The law prohibits new employees at UNC Health and ECU Health from participating in the traditional state retirement program—a system that guarantees retired state employees an income for the rest of their lives after they retire. Instead, new employees at UNC Health and ECU Health would enroll in an investment program to save for retirement, but that program doesn’t guarantee a post-retirement lifetime income.
The Transformational Investments in NC Health law was part of the state’s 2023–2025 biennial budget, which the General Assembly approved in September. The law allocates $420 million to UNC Health and ECU Health for the NC Care initiative. The initiative is for health clinic and hospital construction and other medical services for rural areas of eastern North Carolina.
According to the office of State Senate President Pro Tem Phil Berger, some of the $420 million for NC Care is coming from the $1.6 billion “sign-on bonus” that North Carolina is getting from the federal government for expanding Medicaid health insurance to several hundred thousand uninsured lower-income North Carolinians.

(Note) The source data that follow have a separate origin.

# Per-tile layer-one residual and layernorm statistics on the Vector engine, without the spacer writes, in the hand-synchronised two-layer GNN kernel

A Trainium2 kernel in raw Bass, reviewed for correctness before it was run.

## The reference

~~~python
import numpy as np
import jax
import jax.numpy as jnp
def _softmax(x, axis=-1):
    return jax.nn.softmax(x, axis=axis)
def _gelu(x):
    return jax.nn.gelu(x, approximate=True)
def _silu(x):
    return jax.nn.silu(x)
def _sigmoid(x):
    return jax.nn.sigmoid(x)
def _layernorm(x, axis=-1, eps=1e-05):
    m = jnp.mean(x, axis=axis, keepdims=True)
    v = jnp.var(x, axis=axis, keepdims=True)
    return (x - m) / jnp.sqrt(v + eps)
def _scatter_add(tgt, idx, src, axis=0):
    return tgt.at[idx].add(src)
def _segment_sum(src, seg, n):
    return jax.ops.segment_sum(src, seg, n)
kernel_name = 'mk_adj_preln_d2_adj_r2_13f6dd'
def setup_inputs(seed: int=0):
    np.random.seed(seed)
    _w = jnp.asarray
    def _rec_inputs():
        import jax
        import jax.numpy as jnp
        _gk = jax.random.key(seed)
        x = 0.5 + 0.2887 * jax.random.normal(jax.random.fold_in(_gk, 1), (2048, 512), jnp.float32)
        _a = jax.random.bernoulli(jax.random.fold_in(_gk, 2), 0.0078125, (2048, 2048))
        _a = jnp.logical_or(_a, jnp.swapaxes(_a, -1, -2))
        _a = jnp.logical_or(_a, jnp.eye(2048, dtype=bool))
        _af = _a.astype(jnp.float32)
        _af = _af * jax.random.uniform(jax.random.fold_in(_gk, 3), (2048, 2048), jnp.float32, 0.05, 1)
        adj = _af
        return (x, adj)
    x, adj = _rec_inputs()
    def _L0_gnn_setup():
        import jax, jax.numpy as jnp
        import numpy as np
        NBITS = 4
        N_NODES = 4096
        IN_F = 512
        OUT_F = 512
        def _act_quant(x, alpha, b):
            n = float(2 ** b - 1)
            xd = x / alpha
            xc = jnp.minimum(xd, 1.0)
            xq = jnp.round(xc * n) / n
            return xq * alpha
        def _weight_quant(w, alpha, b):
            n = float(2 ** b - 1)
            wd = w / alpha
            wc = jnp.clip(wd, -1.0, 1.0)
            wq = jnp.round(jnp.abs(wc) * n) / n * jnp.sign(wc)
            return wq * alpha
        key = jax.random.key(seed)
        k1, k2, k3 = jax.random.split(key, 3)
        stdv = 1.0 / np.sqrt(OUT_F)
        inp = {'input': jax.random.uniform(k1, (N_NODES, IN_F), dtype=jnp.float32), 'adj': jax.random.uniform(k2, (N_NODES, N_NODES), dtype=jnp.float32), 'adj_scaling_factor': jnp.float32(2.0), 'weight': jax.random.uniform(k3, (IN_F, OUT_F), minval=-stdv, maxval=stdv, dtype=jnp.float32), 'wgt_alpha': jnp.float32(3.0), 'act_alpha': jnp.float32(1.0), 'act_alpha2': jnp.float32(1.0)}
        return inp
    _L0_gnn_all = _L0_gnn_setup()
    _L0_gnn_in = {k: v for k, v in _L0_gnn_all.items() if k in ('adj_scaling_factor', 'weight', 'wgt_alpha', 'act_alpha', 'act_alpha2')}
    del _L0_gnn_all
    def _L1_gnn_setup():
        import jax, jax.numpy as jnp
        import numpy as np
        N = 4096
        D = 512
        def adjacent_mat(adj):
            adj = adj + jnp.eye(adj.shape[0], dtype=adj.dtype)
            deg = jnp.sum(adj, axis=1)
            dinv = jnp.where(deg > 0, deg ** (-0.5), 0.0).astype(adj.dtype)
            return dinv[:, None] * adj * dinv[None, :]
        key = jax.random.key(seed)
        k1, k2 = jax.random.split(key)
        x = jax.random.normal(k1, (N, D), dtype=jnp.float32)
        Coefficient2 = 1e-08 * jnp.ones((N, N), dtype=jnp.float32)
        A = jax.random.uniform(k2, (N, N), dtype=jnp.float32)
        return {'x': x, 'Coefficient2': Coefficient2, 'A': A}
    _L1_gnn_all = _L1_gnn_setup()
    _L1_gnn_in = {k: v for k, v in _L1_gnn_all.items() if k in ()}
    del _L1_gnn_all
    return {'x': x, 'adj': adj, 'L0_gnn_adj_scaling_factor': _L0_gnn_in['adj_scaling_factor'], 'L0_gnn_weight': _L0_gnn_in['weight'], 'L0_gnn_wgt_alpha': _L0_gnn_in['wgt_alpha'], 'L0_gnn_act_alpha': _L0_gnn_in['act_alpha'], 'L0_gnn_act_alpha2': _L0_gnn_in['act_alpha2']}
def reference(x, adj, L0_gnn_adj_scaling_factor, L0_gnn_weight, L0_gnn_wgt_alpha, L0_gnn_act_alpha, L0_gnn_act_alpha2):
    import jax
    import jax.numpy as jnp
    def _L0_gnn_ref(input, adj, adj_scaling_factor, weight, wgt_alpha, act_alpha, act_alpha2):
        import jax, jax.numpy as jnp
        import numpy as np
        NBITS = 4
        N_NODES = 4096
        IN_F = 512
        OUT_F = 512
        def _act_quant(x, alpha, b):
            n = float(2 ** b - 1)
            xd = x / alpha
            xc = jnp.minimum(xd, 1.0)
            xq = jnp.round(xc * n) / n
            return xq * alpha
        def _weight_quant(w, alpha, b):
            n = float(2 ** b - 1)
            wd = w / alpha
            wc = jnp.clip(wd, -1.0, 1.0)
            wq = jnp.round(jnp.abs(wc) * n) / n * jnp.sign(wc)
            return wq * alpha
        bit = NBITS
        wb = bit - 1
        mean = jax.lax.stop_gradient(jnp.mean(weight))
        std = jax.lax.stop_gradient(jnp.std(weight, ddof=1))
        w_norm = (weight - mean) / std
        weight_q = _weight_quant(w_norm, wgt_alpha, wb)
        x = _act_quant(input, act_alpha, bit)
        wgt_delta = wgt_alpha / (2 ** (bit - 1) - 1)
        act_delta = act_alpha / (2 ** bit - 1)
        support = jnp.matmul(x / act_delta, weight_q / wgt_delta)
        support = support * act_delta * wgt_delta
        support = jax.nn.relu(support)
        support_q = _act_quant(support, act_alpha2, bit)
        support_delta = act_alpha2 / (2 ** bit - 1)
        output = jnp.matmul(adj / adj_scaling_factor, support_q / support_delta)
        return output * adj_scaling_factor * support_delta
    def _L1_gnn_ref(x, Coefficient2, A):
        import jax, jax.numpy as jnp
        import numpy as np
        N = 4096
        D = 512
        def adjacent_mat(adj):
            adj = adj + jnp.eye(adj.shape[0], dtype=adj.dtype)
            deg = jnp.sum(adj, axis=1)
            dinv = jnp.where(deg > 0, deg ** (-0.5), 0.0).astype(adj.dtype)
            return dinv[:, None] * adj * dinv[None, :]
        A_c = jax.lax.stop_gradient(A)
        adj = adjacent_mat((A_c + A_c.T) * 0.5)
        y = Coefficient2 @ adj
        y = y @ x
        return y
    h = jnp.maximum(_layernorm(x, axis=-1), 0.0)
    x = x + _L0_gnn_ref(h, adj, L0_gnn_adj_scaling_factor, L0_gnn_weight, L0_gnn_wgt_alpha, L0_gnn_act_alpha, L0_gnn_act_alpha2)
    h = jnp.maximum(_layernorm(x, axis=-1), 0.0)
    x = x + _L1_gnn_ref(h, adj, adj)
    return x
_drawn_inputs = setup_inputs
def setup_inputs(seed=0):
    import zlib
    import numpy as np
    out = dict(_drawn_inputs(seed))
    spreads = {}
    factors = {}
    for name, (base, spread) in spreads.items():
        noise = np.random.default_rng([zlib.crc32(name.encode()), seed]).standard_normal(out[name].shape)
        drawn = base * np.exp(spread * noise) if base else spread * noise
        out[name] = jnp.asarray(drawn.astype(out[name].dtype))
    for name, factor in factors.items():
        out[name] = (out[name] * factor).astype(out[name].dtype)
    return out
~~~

Funding for NC Care also comes from the State Capital and Infrastructure Fund, a fund the legislature established to pay for public infrastructure and facilities.
But State Treasurer Dale Folwell says this law threatens the stability and long-term health of the pension plan for retired state employees and future retirees. “This is a torpedo to the pension system,” he says. He believes the law also would drive up the price of providing health insurance benefits for state employees, and the costs could be transferred to the employees through their premiums or to North Carolina taxpayers.

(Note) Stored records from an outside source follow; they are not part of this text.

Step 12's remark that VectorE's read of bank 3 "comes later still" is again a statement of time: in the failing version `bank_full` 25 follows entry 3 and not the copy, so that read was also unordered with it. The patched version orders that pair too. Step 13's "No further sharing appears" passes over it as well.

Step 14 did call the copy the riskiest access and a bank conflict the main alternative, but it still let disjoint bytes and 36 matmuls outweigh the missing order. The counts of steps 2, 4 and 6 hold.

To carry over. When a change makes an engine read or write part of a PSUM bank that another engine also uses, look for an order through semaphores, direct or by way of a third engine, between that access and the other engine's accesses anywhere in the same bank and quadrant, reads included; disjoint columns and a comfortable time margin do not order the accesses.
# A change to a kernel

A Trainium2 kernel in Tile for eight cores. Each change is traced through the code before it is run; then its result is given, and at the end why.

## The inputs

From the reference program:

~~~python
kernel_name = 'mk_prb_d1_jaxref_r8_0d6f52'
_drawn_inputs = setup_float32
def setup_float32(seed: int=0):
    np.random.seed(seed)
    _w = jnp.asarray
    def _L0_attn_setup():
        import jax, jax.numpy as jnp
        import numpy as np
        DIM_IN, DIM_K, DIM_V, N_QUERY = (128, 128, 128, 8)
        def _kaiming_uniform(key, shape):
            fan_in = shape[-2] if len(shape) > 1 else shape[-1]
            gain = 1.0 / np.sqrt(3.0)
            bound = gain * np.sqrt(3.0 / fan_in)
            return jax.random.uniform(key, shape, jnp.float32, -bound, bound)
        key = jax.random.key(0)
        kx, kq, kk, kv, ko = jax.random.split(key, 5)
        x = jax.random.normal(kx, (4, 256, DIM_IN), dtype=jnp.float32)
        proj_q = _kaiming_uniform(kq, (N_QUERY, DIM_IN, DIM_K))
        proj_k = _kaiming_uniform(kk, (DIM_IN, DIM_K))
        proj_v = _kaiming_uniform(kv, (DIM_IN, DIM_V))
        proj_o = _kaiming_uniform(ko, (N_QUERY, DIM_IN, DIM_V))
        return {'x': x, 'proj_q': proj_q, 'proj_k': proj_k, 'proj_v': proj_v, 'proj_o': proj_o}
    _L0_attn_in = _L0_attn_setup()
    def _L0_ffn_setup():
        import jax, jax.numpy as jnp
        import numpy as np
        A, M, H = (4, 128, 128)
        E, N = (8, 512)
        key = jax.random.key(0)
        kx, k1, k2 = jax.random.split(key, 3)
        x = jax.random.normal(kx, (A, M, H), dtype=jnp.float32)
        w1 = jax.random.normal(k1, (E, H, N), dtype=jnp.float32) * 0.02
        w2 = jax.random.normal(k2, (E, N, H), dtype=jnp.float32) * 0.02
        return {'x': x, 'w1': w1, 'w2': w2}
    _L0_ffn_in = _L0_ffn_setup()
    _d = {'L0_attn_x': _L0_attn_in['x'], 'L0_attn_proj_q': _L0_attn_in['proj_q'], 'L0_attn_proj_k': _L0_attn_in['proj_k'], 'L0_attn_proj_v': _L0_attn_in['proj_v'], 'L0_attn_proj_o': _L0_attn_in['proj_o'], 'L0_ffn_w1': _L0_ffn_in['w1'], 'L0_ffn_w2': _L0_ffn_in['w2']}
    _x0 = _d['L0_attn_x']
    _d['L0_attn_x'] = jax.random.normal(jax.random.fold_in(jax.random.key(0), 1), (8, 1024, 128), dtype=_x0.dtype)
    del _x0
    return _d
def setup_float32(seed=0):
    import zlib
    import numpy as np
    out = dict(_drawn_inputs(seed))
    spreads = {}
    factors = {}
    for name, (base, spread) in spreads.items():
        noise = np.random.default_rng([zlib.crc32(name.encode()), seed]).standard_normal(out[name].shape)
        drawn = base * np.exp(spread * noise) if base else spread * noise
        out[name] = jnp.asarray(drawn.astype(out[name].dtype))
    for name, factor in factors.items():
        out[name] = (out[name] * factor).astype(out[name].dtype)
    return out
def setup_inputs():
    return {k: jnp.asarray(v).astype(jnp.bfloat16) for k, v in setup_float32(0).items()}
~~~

Folwell estimated the liabilities to the pension and state health benefits systems could exceed $1.5 billion. The new law could have the collateral damage of putting increased income taxes on state employees by canceling the tax-deferred status of their retirement contributions, according to Folwell. His office oversees the state pension system and the state health plan medical insurance benefits system.
Critical Choices
The normal pension offered to state employees is the Teachers’ and State Employees’ Retirement System. But there also is an optional retirement program for employees of the University of North Carolina System, which includes all the state universities and UNC Health and ECU Health hospital systems. While the state treasurer’s office oversees the traditional pension program, the UNC System manages the optional retirement program. Employees of those health systems may participate in either retirement program.
In the Teachers’ and State Employees’ Retirement System, employees put in 6% of their salaries (and this money is tax-deferred, so it reduces the employee’s taxable income). The employing agency also contributes. The treasurer’s office invests the money, and when the employee retires, he or she will get a monthly payment based on how long they worked and the average of their highest four years of salary, a state retirement document says. Approximately 85% of a retiree’s benefits from the pension are derived from their own contributions and earnings.

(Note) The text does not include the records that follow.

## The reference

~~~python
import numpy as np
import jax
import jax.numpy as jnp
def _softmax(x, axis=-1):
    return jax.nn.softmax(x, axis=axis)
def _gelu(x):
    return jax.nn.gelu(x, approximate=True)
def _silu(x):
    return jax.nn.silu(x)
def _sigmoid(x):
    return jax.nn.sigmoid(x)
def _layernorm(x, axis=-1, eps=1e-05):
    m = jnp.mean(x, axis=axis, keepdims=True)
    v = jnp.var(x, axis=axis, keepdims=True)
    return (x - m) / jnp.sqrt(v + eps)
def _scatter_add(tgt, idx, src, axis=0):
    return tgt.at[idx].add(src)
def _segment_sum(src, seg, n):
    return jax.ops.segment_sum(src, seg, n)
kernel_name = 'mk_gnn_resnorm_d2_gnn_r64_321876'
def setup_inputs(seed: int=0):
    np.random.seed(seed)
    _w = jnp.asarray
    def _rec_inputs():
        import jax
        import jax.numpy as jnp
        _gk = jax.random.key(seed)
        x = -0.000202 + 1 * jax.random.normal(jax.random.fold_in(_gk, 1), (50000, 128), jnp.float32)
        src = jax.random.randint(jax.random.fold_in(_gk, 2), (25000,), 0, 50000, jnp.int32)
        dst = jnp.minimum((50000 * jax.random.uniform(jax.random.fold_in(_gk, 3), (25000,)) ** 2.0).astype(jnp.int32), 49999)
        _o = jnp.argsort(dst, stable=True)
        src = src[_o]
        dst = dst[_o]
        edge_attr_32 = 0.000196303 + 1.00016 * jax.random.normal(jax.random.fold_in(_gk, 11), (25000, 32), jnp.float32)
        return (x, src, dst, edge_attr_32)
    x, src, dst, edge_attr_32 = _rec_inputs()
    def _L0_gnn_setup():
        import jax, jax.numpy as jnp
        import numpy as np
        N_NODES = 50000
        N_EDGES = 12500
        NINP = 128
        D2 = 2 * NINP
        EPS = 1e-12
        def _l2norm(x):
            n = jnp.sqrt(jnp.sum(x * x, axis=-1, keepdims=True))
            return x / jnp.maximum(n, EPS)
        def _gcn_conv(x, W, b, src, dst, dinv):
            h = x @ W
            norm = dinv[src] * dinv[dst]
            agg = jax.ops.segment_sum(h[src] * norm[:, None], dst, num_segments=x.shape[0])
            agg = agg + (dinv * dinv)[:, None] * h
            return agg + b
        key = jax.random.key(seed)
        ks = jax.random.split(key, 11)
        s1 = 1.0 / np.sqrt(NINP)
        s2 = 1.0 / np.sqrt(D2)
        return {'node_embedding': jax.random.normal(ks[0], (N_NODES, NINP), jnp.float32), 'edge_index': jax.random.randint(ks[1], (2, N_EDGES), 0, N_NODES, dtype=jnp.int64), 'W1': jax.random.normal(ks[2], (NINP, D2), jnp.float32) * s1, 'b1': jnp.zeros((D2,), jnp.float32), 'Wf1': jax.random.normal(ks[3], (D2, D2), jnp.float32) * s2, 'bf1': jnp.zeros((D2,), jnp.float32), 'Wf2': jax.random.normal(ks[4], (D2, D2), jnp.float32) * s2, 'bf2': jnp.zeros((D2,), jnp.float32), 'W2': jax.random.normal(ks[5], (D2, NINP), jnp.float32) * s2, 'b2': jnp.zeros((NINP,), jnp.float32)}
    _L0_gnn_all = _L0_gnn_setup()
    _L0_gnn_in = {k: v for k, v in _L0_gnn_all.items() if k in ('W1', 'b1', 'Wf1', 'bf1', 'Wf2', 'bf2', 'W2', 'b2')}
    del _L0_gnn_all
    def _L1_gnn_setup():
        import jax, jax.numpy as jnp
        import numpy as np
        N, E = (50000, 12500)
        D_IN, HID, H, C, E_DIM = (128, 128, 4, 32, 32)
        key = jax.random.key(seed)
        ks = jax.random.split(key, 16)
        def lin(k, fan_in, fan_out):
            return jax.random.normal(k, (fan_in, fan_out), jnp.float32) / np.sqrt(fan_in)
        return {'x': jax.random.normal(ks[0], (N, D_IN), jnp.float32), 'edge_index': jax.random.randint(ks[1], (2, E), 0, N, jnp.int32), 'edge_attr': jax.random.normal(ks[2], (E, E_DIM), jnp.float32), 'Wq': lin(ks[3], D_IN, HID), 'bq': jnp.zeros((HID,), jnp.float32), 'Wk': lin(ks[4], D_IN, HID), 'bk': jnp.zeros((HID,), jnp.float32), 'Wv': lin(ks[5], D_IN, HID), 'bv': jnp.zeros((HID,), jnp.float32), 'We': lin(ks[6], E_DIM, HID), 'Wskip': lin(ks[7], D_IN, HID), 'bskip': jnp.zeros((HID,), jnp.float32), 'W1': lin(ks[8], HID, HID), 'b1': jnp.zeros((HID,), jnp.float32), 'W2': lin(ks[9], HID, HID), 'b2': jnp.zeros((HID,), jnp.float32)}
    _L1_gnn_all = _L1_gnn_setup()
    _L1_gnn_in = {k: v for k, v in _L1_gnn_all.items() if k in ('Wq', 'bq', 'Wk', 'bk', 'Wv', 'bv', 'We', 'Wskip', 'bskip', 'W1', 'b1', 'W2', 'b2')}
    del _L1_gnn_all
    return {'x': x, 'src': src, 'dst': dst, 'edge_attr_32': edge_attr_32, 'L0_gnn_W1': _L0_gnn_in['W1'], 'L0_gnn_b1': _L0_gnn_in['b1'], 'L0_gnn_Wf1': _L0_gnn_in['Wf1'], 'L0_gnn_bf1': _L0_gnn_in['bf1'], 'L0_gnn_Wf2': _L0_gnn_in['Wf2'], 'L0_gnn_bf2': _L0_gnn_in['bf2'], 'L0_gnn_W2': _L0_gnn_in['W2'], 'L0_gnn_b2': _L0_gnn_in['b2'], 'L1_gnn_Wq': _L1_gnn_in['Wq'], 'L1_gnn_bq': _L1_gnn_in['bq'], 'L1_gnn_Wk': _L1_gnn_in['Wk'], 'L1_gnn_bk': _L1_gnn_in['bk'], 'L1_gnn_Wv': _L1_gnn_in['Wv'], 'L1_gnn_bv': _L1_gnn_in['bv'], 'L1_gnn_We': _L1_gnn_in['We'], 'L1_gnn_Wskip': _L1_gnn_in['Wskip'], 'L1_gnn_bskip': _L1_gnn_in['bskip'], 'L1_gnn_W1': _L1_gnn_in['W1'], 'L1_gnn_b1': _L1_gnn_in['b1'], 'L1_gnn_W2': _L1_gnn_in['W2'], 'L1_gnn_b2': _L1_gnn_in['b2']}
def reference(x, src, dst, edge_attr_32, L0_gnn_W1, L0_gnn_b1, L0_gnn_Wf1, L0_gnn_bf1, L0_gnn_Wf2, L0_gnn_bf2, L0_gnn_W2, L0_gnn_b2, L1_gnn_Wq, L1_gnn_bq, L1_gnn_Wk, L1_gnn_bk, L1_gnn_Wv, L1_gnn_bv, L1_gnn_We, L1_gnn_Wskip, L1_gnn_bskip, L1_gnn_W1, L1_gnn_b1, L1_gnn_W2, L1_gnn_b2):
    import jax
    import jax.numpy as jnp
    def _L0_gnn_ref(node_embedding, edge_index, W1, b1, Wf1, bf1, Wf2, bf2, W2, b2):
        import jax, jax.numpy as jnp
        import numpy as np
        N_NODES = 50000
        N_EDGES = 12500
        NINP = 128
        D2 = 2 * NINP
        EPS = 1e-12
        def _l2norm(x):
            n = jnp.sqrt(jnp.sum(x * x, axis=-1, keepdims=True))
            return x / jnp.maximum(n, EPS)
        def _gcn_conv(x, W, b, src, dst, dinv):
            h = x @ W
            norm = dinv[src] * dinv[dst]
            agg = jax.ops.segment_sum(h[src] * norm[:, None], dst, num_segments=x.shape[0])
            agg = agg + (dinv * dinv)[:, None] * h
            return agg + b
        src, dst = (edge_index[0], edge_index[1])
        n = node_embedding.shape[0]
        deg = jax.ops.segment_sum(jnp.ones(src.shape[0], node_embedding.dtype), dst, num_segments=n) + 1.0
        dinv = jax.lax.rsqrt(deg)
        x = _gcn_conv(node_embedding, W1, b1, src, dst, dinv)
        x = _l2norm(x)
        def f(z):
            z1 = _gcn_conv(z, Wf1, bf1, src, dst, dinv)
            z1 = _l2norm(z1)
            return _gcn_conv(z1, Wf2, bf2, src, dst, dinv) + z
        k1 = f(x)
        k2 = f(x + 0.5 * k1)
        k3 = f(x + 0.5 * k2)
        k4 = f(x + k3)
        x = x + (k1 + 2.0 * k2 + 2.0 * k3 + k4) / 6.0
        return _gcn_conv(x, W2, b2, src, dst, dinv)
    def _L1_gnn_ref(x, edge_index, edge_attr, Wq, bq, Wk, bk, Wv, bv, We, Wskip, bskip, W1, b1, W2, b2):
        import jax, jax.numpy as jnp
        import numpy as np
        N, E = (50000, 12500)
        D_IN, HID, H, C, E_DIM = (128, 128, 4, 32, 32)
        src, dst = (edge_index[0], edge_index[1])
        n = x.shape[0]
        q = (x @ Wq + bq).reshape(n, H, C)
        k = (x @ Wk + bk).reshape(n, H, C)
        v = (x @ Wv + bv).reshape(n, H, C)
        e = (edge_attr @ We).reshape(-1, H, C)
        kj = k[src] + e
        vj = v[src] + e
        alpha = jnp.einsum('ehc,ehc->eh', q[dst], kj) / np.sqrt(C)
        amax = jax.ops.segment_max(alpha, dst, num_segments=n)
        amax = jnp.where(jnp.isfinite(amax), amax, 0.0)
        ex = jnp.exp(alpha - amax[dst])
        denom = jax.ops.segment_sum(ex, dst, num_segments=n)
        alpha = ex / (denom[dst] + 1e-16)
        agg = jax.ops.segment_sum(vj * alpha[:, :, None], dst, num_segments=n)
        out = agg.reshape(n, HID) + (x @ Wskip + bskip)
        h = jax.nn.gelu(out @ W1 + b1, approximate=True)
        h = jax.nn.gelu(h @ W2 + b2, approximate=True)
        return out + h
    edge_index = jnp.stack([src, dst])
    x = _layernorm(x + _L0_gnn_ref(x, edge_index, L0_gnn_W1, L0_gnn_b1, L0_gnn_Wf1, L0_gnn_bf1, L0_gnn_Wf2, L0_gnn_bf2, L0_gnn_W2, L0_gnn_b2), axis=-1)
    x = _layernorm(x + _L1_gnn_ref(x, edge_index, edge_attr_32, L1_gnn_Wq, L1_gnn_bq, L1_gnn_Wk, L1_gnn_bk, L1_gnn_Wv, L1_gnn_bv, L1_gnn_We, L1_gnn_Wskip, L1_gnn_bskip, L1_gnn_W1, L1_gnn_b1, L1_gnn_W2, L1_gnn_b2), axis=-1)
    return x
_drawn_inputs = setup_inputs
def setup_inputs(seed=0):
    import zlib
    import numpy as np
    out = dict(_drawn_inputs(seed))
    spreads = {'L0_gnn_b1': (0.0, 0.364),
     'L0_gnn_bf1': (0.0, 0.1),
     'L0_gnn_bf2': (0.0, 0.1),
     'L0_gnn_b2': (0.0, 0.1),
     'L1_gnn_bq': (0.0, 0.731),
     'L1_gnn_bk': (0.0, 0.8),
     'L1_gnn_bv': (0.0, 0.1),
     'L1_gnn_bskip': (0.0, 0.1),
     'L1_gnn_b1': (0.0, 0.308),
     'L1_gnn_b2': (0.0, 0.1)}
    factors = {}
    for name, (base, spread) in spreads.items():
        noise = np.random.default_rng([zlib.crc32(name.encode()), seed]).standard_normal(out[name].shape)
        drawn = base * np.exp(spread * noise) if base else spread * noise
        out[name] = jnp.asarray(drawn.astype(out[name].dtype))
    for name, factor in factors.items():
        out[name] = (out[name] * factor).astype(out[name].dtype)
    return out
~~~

“More than 90% of those who make less than $40,000 a year choose the retirement plan because it provides them with the certainty that they need when they don’t have the income to be retirement-ready on their own,” Folwell says. Among university employees earning more than $100,000, 58% choose the pension plan, and 42% choose the investment plan, says Patrick Kinlaw, the director of policy, planning, and compliance for the Retirement Systems Division at the treasurer’s office.
People who would like more control of their retirement planning can use the Optional Retirement Program, according to a guide published by the UNC System. As with the normal plan, employees put in 6% of their income (tax-deferred). Employees can direct the money to various mutual funds and other investment tools.
Folwell says the optional retirement program can be more attractive to employees with higher incomes. Regardless of whether the employees choose the standard or the optional retirement program, the state already offers all of them supplemental investment options to help increase their retirement nest eggs.
According to the Retirement Systems Division at the treasurer’s office, as of December 2022 there were 298,000 state employees contributing to the Teachers’ and State Employees’ Retirement System, and 21,000 in the UNC optional retirement program.
The treasurer’s office says that if UNC Health or ECU Health produce a new retirement program that allows employees to put in an amount other than 6% of their income (for example, 4%), the Internal Revenue Service could cancel the tax break that the employees receive on their retirement contributions.
The tax break on the retirement contribution reduces the employees’ taxable income. If an employee had a $50,000 salary, the 6% contribution is $3,000 and lowers the taxable income to $47,000.
The IRS requires the retirement contributions offered to the employees to all be the same percentage, according to the treasurer’s office. If UNC Health offers existing employees both the current 6% program plus a new 4% contribution program, the IRS could revoke the tax break for everyone.
The Big Picture
Dan Doonan of the National Institute on Retirement Security says employers in the public and private sector sometimes withdraw from their pension plans, and there are three concerns when that happens.
First, when UNC Health and ECU Health reduce their participation in the retirement system by excluding new employees, the agencies’ share of payments going into the retirement system will decline more quickly than the amount retirees drawing pensions from the plan are paid.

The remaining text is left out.